FSM Control Plane Health Probes
FSM control plane components leverage health probes to communicate their overall status. Health probes are implemented as HTTP endpoints which respond to requests with HTTP status codes indicating success or failure.
Kubernetes uses these probes to communicate the status of the control plane Pods’ statuses and perform some actions automatically to improve availability. More details about Kubernetes probes can be found here.
FSM Components with Probes
The following FSM control plane components have health probes:
fsm-controller
The following HTTP endpoints are available on fsm-controller on port 9091:
/health/alive
: HTTP 200 response code indicates FSM’s Aggregated Discovery Service (ADS) is running. No response is sent when the service is not yet running./health/ready
: HTTP 200 response code indicates ADS is ready to accept gRPC connections from proxies. HTTP 503 or no response indicates gRPC connections from proxies will not be successful.
fsm-injector
The following HTTP endpoints are available on fsm-injector on port 9090:
/healthz
: HTTP 200 response code indicates the injector is ready to inject new Pods with proxy sidecar containers. No response is sent otherwise.
How to Verify FSM Health
Because FSM’s Kubernetes resources are configured with liveness and readiness probes, Kubernetes will automatically poll the health endpoints on the fsm-controller and fsm-injector Pods.

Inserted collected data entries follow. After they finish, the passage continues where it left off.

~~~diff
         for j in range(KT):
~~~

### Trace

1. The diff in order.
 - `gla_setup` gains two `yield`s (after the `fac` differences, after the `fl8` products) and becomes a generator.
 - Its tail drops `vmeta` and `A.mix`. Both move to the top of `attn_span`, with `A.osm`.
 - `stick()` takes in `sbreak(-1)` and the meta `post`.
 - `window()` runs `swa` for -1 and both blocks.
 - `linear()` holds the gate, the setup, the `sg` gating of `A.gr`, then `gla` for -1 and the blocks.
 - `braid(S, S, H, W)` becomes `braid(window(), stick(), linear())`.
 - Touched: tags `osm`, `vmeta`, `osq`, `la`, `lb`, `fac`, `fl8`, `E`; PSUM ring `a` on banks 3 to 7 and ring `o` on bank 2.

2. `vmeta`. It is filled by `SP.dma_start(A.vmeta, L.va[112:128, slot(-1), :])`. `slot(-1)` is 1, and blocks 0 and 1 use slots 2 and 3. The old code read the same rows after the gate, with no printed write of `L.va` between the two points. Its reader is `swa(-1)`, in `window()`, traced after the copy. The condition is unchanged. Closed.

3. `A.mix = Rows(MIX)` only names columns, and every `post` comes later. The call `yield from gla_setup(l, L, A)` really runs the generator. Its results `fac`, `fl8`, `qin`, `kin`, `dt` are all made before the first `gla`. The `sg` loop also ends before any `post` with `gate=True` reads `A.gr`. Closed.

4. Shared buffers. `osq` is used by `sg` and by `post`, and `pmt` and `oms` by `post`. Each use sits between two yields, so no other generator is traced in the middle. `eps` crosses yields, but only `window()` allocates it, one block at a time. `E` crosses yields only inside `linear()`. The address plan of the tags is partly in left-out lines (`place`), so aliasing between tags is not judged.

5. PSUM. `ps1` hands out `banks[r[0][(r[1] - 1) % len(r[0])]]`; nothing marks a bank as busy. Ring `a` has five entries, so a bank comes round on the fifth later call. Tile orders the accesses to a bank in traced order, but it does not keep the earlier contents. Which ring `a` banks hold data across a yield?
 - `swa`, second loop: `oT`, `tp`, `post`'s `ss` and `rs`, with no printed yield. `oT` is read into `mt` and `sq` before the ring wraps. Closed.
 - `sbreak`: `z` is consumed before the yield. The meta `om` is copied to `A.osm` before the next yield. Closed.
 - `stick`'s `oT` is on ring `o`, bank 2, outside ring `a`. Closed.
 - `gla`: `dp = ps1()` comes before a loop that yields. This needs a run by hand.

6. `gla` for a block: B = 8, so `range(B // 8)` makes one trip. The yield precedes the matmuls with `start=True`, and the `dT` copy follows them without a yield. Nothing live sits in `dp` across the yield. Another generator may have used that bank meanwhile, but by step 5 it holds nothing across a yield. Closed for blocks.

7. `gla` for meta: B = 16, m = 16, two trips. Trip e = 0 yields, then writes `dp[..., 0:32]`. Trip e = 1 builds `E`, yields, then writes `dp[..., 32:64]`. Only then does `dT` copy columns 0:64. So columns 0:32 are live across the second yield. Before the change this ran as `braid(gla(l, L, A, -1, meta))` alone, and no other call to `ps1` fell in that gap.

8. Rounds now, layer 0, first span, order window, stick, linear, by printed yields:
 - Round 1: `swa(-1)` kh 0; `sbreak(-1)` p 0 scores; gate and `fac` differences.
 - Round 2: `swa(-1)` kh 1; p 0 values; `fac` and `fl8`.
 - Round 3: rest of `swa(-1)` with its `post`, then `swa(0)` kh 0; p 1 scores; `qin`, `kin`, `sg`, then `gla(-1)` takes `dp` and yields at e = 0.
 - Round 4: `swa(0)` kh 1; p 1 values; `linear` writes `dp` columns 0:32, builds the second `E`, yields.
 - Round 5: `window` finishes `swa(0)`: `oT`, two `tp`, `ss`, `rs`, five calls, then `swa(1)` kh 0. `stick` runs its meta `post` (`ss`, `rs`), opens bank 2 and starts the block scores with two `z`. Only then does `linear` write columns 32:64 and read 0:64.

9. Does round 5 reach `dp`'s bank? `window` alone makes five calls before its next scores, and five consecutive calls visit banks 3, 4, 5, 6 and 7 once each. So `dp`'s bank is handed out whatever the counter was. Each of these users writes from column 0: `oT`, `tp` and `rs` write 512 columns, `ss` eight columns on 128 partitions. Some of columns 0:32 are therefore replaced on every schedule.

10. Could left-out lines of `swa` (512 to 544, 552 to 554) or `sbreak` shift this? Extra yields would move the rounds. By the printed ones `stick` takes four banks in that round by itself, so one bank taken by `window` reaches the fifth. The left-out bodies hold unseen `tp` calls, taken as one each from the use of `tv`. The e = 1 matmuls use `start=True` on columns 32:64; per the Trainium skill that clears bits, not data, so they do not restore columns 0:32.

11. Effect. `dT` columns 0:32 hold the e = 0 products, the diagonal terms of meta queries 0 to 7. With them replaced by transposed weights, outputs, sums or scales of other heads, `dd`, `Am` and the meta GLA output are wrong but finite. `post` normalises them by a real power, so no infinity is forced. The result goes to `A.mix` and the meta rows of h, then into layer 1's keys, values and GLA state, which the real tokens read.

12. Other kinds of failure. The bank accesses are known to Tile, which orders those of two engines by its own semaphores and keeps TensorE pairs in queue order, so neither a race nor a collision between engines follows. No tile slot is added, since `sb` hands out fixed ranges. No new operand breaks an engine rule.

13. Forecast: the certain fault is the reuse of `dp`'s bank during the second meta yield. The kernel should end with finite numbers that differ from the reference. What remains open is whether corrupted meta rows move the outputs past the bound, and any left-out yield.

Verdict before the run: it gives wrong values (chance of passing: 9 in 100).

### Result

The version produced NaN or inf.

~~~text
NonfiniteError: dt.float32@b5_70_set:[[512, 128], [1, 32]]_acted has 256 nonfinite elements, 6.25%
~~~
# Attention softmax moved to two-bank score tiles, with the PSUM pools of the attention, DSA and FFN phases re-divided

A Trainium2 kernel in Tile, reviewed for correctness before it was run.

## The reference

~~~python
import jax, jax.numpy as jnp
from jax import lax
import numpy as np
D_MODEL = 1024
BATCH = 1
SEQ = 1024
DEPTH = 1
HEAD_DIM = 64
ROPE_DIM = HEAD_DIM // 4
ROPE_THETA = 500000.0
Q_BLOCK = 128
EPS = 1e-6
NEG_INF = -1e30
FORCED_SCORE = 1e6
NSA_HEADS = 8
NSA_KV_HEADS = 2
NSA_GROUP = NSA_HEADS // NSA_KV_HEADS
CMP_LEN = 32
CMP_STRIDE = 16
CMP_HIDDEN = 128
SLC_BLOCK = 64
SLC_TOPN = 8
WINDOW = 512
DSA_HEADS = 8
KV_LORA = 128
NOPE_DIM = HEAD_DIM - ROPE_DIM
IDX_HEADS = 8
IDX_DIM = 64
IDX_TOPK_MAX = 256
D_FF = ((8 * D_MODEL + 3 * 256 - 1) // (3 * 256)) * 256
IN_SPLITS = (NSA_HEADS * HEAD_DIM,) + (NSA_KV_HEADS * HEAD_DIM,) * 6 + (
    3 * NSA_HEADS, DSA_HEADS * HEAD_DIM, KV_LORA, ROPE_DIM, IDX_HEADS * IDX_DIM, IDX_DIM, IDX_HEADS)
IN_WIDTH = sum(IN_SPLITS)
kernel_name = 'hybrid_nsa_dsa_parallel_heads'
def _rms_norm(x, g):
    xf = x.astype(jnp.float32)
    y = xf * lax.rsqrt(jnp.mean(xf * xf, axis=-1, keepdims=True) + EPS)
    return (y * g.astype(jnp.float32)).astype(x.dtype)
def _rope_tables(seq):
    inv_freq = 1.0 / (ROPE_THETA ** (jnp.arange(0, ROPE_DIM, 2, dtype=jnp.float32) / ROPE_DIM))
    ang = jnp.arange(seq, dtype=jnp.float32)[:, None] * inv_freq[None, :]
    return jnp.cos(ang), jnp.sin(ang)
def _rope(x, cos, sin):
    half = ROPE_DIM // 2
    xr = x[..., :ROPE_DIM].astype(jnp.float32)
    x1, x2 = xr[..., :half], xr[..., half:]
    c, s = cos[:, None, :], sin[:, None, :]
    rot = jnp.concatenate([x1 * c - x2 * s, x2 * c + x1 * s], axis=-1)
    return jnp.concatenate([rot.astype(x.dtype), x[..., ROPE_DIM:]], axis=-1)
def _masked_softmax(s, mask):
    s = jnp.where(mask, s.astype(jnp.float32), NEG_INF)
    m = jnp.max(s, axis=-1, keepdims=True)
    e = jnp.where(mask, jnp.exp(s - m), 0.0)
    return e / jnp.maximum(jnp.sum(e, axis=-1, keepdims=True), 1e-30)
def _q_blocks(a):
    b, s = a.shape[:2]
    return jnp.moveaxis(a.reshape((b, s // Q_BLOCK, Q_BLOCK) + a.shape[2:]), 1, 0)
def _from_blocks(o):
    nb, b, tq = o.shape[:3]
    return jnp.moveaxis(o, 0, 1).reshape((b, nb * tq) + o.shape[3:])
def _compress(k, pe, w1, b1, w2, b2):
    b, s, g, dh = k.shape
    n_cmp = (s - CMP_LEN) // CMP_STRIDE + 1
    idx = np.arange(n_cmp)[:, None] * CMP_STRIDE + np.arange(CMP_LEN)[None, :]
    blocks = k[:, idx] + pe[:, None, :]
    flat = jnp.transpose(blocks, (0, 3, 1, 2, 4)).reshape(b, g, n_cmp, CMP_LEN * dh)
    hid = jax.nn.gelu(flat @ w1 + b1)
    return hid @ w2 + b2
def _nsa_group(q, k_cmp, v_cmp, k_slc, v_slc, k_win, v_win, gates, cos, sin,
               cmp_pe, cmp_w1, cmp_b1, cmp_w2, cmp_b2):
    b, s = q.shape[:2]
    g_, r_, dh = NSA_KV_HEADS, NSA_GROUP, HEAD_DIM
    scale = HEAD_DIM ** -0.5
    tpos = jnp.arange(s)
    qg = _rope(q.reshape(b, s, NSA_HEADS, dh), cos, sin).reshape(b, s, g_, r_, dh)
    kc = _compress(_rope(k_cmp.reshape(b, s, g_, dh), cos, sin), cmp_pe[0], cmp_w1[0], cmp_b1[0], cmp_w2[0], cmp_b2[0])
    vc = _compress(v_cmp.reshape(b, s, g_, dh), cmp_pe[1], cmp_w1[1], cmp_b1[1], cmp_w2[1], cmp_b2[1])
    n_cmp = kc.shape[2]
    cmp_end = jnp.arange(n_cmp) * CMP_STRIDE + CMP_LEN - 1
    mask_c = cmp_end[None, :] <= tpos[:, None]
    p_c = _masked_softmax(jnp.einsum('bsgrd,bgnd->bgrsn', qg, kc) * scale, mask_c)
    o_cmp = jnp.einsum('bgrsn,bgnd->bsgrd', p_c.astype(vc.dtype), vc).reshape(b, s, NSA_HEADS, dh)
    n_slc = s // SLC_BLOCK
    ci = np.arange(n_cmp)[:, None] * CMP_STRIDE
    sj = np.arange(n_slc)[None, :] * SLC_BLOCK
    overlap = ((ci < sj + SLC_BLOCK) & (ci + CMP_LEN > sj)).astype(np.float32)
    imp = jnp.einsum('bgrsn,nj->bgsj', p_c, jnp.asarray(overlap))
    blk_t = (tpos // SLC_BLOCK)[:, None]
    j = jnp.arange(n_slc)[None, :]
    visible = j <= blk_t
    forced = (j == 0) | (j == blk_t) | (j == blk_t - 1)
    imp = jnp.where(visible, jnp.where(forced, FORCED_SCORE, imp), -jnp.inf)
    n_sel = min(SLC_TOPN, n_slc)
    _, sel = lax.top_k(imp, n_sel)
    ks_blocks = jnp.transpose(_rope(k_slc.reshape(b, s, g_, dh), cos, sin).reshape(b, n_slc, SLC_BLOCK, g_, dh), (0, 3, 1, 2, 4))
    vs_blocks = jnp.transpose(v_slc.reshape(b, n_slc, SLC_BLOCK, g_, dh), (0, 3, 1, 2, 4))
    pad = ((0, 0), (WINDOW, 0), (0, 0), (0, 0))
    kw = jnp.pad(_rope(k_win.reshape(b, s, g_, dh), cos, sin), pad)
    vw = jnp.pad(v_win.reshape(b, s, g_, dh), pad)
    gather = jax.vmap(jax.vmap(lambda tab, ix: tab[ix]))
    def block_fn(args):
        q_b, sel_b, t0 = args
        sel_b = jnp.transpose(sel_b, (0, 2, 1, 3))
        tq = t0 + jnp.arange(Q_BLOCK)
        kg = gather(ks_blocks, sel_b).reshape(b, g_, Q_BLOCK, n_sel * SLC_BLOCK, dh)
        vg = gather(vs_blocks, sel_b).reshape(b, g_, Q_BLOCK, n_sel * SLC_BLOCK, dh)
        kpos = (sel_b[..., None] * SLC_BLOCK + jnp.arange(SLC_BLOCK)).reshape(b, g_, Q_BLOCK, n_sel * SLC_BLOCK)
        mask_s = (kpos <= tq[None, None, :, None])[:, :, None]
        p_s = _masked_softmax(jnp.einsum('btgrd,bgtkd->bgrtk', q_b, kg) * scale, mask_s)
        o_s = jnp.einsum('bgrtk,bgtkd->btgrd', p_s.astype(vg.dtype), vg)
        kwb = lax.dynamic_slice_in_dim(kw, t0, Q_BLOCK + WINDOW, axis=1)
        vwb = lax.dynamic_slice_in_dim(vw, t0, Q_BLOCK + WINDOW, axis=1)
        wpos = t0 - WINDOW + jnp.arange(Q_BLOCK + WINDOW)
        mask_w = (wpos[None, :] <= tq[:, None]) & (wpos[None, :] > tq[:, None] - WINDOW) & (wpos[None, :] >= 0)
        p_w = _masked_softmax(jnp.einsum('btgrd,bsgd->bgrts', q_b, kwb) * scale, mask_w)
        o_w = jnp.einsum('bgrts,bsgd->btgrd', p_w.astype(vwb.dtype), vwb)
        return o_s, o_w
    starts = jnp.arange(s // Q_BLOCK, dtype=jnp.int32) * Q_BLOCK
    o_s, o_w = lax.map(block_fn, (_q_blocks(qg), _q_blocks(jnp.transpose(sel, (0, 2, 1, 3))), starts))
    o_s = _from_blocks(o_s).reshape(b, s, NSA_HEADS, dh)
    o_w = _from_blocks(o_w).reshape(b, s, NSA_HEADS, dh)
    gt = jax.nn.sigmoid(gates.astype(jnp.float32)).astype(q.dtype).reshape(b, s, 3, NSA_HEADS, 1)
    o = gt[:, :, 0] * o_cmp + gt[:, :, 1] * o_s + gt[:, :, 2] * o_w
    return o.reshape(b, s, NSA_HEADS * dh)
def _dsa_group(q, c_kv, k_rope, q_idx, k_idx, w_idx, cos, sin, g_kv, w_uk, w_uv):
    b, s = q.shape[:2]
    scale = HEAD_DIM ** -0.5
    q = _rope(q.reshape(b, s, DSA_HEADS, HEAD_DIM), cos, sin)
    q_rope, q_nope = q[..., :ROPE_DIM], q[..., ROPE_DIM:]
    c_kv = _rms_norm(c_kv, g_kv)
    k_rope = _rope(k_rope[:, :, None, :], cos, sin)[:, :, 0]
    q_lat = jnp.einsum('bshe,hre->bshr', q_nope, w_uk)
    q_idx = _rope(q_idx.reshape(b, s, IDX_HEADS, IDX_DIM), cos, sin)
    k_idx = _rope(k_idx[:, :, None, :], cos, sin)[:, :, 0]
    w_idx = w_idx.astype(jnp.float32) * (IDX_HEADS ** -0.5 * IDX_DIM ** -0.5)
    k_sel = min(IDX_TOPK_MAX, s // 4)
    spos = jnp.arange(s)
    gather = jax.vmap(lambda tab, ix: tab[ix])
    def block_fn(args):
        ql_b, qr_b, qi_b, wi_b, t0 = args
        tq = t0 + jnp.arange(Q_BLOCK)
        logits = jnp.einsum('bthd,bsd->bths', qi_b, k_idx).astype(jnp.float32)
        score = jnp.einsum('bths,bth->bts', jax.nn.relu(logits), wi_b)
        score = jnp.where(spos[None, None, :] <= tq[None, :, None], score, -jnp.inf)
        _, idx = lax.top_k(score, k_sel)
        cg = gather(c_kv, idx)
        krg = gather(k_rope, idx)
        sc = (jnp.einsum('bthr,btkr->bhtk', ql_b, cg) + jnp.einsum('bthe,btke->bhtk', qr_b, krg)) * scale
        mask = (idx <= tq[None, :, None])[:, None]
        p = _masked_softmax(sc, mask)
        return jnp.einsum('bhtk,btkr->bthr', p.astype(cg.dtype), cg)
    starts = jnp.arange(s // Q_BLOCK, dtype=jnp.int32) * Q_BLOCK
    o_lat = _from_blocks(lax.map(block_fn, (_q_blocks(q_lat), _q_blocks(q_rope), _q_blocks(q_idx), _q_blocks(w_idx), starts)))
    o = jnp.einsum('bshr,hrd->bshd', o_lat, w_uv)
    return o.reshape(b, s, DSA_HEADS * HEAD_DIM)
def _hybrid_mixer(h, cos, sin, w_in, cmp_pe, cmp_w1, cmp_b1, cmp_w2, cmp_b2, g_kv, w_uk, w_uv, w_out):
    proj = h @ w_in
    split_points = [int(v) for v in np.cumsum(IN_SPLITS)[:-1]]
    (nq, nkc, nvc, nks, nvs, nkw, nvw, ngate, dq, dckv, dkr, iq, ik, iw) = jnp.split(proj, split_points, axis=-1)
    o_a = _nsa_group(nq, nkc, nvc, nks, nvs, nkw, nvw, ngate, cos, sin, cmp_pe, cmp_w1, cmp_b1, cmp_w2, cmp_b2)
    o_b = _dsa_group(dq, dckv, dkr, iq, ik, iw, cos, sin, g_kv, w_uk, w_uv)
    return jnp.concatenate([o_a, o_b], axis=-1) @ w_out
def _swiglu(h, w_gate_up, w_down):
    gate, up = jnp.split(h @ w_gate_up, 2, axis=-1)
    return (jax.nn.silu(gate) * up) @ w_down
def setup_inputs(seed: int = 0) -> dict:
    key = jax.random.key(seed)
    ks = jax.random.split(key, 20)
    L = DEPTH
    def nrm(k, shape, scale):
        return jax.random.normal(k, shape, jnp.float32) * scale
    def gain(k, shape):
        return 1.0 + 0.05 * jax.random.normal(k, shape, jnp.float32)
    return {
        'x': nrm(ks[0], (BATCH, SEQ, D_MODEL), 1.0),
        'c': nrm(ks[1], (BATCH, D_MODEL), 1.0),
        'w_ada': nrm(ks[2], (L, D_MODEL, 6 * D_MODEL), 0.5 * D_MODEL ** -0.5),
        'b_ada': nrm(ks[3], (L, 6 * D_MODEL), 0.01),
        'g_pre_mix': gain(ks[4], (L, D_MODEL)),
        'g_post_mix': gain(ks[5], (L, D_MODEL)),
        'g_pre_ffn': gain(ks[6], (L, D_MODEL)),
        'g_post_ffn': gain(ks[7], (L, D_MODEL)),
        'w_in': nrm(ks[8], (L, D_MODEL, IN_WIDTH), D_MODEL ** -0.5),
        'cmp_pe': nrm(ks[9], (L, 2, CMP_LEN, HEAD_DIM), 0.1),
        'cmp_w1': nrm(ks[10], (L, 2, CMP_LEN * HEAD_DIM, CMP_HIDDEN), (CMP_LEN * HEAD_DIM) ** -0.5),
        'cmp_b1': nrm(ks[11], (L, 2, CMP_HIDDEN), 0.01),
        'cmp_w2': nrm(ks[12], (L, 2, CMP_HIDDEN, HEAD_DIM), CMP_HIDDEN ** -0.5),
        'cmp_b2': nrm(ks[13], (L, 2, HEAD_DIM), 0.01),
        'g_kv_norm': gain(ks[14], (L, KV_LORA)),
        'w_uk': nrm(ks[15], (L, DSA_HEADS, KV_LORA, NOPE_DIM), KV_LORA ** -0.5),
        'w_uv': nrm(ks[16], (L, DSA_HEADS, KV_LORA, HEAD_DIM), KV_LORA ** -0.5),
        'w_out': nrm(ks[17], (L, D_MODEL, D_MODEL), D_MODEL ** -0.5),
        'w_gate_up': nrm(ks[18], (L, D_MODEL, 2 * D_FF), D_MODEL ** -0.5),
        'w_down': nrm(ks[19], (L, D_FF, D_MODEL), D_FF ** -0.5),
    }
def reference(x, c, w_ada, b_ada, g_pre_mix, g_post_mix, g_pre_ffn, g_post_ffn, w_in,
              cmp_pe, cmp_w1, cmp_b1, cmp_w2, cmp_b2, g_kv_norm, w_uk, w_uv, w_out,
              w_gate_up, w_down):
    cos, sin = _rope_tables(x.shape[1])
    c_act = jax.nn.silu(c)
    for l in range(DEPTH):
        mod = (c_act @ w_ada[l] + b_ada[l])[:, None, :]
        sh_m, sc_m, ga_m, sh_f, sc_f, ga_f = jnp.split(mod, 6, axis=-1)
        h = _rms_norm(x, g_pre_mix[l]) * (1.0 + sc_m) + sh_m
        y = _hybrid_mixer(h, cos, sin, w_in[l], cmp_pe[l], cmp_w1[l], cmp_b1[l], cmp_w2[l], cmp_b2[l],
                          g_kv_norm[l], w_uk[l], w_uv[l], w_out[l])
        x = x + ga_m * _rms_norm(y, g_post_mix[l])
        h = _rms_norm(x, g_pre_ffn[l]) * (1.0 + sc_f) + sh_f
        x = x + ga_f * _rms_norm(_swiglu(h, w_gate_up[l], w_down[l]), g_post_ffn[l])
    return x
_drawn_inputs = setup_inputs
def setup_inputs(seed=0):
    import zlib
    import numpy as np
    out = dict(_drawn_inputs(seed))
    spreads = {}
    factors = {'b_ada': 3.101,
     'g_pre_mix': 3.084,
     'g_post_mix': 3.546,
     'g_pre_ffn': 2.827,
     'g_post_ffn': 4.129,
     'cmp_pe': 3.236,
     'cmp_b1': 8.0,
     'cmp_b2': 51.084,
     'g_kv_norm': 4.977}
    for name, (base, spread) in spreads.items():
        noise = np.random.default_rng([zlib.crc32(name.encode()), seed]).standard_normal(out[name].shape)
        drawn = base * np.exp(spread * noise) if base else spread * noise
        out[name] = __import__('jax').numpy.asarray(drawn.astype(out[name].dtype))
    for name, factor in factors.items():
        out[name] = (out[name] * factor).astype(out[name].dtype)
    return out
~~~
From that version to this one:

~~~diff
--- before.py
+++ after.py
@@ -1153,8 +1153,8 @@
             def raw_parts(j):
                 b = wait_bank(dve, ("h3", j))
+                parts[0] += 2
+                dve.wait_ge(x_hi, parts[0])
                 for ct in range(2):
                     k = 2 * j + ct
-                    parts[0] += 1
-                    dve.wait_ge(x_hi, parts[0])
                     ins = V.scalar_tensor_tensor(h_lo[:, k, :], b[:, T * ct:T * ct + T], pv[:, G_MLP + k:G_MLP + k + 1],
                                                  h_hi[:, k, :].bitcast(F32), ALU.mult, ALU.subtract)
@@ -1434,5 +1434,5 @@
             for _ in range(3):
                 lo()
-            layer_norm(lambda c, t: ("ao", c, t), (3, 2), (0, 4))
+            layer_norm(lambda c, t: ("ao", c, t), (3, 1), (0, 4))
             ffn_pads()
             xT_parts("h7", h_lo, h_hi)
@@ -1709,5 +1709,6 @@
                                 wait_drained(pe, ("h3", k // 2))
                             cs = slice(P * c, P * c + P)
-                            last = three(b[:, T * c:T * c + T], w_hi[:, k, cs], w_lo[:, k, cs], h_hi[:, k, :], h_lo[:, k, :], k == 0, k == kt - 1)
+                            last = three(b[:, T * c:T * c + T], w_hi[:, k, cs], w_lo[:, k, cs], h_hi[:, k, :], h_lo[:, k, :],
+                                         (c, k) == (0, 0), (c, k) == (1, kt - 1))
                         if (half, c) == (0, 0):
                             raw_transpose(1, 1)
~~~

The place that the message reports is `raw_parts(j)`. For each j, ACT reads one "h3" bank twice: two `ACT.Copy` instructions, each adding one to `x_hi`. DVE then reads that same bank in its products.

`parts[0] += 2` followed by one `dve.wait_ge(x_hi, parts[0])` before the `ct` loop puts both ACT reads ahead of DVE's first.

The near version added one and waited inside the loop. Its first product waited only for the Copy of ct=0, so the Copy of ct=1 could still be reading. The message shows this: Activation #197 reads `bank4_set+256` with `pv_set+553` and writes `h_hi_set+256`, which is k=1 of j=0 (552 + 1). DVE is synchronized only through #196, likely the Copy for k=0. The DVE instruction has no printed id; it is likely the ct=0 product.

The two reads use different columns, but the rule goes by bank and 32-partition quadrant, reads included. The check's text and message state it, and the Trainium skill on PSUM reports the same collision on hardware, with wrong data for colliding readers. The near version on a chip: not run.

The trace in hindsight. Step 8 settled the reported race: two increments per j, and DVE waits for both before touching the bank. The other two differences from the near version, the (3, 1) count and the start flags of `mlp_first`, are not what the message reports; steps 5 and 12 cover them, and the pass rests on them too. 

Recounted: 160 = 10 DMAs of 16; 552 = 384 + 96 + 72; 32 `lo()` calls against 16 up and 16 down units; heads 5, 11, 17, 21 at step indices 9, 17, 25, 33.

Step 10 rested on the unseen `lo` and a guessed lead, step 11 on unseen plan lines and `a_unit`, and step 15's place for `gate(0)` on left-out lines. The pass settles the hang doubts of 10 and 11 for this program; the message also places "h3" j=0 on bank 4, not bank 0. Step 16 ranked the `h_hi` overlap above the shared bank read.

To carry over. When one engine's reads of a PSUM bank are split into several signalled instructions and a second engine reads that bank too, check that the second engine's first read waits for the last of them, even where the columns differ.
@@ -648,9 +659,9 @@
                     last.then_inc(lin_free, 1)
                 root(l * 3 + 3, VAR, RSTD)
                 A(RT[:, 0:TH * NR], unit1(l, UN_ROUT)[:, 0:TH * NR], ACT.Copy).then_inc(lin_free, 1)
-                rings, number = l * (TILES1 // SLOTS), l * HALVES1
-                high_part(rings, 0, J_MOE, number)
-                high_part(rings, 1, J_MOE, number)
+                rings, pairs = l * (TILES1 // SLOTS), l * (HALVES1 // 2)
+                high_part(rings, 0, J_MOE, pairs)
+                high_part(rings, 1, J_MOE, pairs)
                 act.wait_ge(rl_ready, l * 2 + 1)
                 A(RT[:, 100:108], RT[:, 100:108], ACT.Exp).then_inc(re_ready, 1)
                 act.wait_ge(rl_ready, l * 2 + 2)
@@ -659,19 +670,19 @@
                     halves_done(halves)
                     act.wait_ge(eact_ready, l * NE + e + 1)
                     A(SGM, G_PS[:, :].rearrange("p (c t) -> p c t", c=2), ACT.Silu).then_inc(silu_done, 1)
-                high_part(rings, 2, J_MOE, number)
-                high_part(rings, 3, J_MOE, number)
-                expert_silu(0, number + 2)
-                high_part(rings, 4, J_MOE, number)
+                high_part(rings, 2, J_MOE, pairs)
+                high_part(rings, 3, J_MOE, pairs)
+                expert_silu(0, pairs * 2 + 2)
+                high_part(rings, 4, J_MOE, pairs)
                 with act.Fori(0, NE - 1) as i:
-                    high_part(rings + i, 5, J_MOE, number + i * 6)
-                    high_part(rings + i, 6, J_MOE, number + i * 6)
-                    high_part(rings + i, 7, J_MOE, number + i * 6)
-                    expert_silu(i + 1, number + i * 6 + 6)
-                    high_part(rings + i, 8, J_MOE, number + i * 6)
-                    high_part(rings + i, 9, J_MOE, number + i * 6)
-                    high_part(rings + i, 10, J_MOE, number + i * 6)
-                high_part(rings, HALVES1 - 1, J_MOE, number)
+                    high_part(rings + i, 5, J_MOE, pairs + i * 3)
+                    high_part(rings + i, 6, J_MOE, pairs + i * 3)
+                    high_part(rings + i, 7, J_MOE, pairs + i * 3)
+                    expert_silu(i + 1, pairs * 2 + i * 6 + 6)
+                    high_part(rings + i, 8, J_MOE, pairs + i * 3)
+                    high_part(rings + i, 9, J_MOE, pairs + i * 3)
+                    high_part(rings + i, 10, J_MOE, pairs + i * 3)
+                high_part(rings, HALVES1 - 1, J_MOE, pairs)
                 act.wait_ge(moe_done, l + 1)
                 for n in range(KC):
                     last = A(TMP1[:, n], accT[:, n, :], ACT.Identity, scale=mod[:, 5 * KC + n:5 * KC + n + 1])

When a liveness probe fails, Kubernetes will generate an Event (visible by kubectl describe pod <pod name>
) and restart the Pod. The kubectl describe
output may look like this:
...
Events:
Type Reason Age From Message
---- ------ ---- ---- -------
Normal Scheduled 24s default-scheduler Successfully assigned fsm-system/fsm-controller-85fcb445b-fpv8l to fsm-control-plane
Normal Pulling 23s kubelet Pulling image "flomesh/fsm-controller:v0.8.0"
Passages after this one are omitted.